> Work required: For each line below that holds "NOUT", return the line as it stands.

-----

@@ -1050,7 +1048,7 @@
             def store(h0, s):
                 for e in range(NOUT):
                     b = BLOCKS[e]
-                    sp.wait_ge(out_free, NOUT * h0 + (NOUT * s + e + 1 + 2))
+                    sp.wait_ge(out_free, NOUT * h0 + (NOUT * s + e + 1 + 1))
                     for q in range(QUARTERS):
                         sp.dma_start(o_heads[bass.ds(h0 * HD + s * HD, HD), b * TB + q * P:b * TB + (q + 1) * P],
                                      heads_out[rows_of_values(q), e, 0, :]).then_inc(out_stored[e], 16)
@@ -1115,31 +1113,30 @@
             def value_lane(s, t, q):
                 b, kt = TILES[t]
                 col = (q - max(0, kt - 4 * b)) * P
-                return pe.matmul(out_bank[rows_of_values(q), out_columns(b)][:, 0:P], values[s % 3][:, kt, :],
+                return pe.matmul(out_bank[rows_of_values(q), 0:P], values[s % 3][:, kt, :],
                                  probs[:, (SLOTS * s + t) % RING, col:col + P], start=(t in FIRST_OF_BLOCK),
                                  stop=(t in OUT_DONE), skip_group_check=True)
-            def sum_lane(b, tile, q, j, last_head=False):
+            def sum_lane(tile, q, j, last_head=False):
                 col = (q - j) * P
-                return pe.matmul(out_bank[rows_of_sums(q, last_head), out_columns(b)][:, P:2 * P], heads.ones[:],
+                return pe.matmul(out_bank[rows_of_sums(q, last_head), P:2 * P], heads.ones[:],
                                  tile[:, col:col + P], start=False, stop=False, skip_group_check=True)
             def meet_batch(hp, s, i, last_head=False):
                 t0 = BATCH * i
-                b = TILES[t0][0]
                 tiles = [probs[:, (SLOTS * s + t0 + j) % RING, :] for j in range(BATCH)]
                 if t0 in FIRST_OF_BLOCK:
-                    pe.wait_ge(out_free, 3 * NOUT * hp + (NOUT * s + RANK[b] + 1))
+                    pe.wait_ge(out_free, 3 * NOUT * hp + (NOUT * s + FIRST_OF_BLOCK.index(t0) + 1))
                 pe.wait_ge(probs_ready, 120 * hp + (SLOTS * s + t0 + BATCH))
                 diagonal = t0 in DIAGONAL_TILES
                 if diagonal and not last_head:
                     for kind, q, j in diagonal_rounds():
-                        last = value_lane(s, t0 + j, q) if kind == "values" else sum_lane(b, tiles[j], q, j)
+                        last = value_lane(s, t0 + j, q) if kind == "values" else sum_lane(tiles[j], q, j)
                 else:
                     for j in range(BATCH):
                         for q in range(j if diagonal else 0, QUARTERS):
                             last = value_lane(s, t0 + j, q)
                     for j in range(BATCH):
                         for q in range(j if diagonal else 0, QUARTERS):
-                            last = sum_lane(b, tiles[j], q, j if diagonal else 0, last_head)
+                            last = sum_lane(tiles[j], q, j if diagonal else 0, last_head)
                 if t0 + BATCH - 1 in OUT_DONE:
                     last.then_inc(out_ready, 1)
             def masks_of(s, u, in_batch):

-----

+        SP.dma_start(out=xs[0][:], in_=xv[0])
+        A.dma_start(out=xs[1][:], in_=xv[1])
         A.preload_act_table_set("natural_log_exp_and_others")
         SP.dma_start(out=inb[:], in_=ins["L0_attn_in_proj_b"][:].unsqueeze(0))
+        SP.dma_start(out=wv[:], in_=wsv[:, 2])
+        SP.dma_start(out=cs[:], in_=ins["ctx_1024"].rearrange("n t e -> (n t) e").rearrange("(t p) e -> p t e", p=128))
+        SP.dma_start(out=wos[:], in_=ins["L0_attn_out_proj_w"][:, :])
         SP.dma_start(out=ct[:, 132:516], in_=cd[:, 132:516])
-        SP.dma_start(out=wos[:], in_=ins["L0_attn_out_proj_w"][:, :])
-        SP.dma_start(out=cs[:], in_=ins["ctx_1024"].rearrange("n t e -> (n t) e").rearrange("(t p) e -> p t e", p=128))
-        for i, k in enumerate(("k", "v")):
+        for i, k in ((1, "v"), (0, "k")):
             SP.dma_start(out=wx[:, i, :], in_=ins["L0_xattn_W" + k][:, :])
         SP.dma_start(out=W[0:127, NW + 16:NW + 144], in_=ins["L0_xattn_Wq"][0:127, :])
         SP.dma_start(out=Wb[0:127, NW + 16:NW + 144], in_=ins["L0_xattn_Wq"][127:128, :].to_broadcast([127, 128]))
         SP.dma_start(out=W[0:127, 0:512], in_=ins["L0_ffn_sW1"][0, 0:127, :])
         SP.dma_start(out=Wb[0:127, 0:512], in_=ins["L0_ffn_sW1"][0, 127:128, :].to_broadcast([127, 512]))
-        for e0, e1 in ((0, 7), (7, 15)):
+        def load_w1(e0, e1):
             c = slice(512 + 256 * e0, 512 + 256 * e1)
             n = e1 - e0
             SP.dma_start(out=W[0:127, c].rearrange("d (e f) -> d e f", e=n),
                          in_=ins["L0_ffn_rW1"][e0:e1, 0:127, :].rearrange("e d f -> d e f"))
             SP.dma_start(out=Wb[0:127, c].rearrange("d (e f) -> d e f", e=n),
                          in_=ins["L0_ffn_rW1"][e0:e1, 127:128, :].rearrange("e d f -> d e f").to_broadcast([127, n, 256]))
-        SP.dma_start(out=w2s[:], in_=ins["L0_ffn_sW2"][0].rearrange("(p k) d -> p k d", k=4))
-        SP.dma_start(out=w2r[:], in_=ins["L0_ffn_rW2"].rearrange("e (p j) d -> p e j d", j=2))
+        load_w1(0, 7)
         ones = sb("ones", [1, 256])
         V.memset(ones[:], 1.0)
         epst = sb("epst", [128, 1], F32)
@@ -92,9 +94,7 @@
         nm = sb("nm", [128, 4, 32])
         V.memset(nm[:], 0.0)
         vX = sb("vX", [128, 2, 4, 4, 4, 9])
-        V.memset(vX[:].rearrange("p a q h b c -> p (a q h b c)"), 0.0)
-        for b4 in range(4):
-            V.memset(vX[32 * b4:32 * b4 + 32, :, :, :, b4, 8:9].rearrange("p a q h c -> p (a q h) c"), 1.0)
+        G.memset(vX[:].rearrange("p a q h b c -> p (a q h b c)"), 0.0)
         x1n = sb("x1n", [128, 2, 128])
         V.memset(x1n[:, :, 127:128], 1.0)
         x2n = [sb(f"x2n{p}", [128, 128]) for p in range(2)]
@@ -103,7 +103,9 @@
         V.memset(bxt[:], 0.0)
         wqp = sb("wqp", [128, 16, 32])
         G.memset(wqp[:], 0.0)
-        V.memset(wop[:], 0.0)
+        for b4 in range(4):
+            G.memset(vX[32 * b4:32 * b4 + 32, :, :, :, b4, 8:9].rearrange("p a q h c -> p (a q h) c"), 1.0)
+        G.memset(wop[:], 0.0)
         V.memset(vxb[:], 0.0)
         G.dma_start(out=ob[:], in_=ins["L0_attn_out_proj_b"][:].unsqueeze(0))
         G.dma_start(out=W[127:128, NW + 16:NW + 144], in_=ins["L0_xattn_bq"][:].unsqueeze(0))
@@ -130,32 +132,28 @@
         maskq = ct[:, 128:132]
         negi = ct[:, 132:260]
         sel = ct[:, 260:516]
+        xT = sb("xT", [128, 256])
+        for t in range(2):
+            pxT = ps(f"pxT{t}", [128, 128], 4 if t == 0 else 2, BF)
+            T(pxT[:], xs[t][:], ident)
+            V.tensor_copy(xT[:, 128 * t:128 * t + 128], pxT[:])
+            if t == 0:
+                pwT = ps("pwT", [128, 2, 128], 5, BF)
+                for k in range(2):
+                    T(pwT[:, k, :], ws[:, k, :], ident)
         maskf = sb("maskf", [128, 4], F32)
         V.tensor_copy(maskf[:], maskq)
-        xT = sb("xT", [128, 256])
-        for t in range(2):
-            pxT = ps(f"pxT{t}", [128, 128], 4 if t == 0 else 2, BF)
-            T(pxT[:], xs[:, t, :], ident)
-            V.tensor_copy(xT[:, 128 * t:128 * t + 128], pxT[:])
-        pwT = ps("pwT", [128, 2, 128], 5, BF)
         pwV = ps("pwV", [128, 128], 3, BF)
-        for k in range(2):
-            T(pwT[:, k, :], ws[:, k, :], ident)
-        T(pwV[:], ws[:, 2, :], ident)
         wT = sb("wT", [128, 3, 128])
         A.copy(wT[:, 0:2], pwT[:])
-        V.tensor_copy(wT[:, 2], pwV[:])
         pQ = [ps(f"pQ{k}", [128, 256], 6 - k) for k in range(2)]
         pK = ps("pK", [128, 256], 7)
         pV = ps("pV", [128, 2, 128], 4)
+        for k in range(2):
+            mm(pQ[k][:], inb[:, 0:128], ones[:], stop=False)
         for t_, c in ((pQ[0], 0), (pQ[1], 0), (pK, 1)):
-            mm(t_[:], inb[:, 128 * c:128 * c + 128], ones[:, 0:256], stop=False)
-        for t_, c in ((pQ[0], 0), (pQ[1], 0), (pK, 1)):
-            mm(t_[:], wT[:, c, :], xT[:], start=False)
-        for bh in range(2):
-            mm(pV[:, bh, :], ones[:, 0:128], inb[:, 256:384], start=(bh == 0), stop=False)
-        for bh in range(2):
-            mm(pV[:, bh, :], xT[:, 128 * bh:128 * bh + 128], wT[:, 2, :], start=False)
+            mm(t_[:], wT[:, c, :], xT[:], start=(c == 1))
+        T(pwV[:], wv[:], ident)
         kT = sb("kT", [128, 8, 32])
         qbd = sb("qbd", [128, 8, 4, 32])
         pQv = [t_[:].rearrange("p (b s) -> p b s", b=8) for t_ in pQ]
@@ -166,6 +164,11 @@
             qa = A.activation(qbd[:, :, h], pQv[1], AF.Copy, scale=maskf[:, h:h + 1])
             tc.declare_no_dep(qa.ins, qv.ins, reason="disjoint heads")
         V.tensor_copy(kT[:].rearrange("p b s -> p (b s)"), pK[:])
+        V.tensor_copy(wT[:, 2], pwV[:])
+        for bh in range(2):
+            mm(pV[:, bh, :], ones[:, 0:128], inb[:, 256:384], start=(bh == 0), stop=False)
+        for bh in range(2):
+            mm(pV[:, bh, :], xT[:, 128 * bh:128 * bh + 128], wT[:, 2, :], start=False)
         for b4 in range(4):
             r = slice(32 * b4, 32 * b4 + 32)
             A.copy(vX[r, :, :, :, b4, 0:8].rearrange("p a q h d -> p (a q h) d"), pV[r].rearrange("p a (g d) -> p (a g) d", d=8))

-----

> Task solution:
                 for e in range(NOUT):
-                    sp.wait_ge(out_free, NOUT * h0 + (NOUT * s + e + 1 + 2))
+                    sp.wait_ge(out_free, NOUT * h0 + (NOUT * s + e + 1 + 1))
-                    pe.wait_ge(out_free, 3 * NOUT * hp + (NOUT * s + RANK[b] + 1))
+                    pe.wait_ge(out_free, 3 * NOUT * hp + (NOUT * s + FIRST_OF_BLOCK.index(t0) + 1))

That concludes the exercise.